Sample Size, Variance and Standard Deviation

A student organization plans to ask 100 randomly selected students how much they spent
on textbooks last semester. You argue for a sample of 900 students instead of 100. You
know the standard deviation of the sample mean x of the amounts spent will differ. How
will the standard deviation of the larger sample compare with that of the smaller sample?

To understand how the standard deviation of the larger sample will compare with that of the smaller sample, we need to consider the relationship between the sample size, variance, and standard deviation.

Variance is a measure of how spread out the data values are from the mean. It quantifies the average squared difference between each data point and the mean. A larger variance indicates a greater spread of the data.

The standard deviation, on the other hand, is the square root of the variance. It represents the average distance between each data point and the mean. It measures the spread of the data in the same units as the original data.

When it comes to sampling, increasing the sample size can have an impact on the standard deviation of the sample mean. The standard deviation of the sample mean (often denoted as σx) is equal to the standard deviation of the population (σ) divided by the square root of the sample size (n).

σx = σ / √n

In this case, you are arguing for a larger sample size of 900 students instead of 100. Let's compare the standard deviations of these two sample sizes using the formula above.

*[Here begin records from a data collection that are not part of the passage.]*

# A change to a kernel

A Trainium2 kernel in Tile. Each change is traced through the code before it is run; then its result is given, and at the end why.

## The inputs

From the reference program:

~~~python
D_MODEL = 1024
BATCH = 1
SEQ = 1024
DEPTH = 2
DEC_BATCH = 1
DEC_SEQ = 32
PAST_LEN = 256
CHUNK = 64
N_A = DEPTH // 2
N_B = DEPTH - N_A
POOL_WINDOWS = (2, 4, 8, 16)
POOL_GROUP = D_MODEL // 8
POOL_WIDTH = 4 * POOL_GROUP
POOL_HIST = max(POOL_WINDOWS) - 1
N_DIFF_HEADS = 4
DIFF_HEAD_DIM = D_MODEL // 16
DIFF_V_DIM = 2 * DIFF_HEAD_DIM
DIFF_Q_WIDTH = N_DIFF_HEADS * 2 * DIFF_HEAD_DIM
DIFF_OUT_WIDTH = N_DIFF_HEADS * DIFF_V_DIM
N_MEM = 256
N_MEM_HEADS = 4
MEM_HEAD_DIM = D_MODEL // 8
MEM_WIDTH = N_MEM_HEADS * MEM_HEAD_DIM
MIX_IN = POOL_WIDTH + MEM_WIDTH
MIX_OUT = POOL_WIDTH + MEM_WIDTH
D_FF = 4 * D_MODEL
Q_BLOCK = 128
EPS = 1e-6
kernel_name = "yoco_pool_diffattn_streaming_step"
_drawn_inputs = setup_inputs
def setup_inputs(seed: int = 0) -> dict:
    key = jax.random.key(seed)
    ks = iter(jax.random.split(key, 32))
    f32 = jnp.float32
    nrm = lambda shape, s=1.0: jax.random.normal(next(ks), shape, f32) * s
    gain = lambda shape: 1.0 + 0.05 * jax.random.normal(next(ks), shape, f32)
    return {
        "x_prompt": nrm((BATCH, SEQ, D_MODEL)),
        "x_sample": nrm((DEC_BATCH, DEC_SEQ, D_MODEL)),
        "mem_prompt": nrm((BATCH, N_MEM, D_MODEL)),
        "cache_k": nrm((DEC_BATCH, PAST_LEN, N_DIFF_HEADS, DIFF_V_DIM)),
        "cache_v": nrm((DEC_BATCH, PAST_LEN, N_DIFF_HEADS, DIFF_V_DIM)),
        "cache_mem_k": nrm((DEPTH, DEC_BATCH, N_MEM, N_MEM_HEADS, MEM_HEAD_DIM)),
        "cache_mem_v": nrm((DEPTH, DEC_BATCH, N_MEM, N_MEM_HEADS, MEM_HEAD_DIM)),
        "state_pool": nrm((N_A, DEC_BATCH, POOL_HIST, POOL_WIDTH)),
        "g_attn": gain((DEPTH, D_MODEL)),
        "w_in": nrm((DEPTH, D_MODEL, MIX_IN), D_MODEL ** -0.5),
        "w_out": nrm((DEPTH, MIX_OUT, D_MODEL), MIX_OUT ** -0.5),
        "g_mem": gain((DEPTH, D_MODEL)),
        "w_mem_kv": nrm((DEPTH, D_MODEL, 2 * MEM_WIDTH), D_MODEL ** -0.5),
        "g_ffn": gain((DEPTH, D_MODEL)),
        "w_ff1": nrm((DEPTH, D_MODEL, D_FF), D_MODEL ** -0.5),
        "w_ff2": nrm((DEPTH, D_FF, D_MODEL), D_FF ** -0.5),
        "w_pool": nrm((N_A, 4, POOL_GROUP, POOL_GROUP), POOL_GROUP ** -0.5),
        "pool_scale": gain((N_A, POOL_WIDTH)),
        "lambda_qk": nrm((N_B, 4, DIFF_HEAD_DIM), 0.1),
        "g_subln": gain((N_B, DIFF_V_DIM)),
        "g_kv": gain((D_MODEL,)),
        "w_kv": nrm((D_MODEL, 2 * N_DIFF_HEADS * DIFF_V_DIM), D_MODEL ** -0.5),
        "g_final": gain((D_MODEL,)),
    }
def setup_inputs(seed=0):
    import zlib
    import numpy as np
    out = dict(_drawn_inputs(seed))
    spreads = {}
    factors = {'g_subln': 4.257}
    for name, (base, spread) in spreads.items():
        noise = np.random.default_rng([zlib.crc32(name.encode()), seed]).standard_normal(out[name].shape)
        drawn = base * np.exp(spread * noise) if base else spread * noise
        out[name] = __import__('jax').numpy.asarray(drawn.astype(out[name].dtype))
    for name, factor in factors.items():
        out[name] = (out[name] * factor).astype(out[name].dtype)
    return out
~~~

For the smaller sample of 100 students:
σx_small = σ / √100 = σ / 10

For the larger sample of 900 students:
σx_large = σ / √900 = σ / 30

From these equations, we can see that by increasing the sample size from 100 to 900, the standard deviation of the sample mean decreases. It becomes one-third of its original value because √900 is three times larger than √100.

Therefore, the standard deviation of the larger sample (σx_large) will be smaller compared to the standard deviation of the smaller sample (σx_small). This means that the larger sample will provide a more precise estimate of the mean expenditure on textbooks because the data points are more tightly clustered around the true population mean.